Member of the Cape Colony Legislative Assembly
- Monarch: Queen Victoria
- Constituency: Thembuland

Governor's Agent and Chief Magistrate of Basutoland
- Incumbent
- Assumed office 1871
- Prime Minister: Sir John Gordon Sprigg
- Governor: Sir Henry Barkly (1870–1877); Henry Bartle Frere (1877–1880);

Personal details
- Born: 5 September 1830 Grahamstown, Eastern Cape
- Died: 17 October 1906 (aged 76) London
- Spouse: Dorothea Mounsey Gilfillan ​ ​(m. 1856⁠–⁠1898)​
- Children: 12
- Parents: Charles Griffith (father); Maria Steyne (mother);

Military service
- Allegiance: Cape Colony
- Rank: Colonel
- Battles/wars: Morosi's Mountain 1879

= Charles Duncan Griffith =

British colonial administrator and army officer

Colonel Charles Duncan Griffith (5 September 1830 – 17 October 1906) was a British colonial administrator and army officer.

The career of Griffith has been a varied and interesting one, having fought for, and served his country with distinction in a variety of capacities. His father, a captain of the Royal Marines, landed on the shores of the Cape in 1818. Twelve years later Griffith was born at Grahamstown. He was educated there and at Cape Town; his father introduced merino sheep into the Cape Colony.

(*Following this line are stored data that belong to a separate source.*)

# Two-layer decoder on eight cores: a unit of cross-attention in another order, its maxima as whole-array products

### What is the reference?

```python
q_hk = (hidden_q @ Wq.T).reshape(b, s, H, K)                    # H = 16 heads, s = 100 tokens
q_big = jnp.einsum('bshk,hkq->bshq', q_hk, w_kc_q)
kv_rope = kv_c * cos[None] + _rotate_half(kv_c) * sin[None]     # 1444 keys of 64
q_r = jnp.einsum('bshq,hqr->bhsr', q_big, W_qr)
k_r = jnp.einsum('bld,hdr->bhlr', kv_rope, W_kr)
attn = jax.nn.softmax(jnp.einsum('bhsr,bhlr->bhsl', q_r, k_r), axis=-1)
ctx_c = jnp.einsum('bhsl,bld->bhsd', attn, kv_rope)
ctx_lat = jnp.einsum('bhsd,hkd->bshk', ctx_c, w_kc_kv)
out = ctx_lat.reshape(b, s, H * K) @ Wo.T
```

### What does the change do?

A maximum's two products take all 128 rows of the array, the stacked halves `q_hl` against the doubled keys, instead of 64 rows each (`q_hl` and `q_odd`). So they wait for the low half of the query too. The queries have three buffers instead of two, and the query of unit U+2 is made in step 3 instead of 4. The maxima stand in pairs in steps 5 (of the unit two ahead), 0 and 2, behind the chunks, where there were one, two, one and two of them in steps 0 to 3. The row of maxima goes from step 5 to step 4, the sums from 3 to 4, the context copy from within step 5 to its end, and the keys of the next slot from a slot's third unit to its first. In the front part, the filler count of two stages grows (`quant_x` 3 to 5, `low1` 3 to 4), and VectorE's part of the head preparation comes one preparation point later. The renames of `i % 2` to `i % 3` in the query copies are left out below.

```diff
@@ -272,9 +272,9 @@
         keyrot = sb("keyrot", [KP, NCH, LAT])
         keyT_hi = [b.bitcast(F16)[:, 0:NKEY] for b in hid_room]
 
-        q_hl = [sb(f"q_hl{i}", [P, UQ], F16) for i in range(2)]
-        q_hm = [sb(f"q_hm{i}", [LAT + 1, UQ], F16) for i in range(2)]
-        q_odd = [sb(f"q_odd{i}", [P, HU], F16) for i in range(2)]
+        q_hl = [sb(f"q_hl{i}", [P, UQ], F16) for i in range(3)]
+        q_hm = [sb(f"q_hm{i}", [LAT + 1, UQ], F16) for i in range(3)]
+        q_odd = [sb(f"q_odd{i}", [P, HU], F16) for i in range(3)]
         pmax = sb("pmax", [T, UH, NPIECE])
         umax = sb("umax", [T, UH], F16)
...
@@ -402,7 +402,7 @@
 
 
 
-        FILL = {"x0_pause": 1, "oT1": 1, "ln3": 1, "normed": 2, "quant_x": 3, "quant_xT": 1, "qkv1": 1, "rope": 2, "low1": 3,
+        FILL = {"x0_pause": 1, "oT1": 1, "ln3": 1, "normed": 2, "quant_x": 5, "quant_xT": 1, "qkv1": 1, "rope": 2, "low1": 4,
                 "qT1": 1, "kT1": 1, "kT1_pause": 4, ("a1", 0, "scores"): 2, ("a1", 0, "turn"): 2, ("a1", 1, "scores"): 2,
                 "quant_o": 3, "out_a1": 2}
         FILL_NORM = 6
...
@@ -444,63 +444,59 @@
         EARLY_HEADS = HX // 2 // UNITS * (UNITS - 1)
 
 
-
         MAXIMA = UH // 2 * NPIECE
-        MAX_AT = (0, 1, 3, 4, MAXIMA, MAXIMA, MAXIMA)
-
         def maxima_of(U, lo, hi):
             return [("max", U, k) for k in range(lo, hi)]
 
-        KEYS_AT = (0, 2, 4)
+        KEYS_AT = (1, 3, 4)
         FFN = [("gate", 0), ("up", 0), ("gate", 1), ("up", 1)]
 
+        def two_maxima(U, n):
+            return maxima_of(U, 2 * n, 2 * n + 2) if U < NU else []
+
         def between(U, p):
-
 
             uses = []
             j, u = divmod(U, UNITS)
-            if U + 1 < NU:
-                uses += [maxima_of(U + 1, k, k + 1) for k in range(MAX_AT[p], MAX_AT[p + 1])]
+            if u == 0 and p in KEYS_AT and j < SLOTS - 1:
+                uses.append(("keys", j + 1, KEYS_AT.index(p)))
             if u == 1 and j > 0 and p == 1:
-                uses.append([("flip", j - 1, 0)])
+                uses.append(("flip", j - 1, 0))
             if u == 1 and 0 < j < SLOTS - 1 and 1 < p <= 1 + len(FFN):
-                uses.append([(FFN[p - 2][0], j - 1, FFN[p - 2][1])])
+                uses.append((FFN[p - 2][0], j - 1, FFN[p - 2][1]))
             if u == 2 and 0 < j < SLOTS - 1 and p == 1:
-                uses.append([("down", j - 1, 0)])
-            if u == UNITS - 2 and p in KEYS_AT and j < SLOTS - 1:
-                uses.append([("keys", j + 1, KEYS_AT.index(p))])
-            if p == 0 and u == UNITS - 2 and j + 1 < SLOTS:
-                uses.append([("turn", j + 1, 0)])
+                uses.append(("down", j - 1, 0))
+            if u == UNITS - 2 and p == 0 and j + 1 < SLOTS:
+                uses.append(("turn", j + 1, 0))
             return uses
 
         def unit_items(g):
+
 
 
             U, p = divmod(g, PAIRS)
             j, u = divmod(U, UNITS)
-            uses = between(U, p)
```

Colonel Griffith next featured as a fighter in the 1840s; he fought in all the Kaffir Wars of the period. He was a lieutenant in the Hottentot Levy, also in the Kaffir Police; and was a captain commanding the former in the Kaffir War of 1851–52. For his services he was awarded the medal, and repeatedly commended in General Orders. He was appointed Civil Commissioner and Resident Magistrate of Albert in 1858, and was subsequently promoted to the districts of Queenstown, Grahamstown, and Albany. By special request of Sir Philip Wodehouse, he was transferred in 1869 to the important division of King William’s Town.

In 1871 he was Governor’s Agent and Chief Magistrate of British Basutoland. Six years later he was again in the “tented field” commanding the Frontier Armed Mounted Police Force. He quelled, in that year, the outbreak of the Galeka and Gaika tribes, at which period he ranked in the Transkei Command as a colonel in His Majesty’s Army, and was commander-in-chief of the Imperial and Colonial Troops on the eastern side of the Kei River.

Later he was made Commandant-General of the whole of the Colonial Forces of the colony, and soon afterwards received the cordial thanks of both Houses of Parliament for the great services he had rendered the country.

In the field of politics he has not been less successful, as was evidenced in 1888 when he contested the Tembuland and defeated a strong opponent. At the general election of the same year he was returned unopposed for the same seat.

Griffith returned to England after his service in the Cape and resided at 30, St. James’ Road, Southernwood, East London, he married Dorothea Mounsey Gilfillan, the daughter of 1820 Settler, Lieutenant William Frederick Anderson Gilfillan, C.C., of the Cradock District.

Sir Henry Barkly was appointed High Commissioner of the Cape Colony on 31 December 1871. He annexed Basutoland and Charles Griffith was appointed Chief Magistrate and Governor's Agent.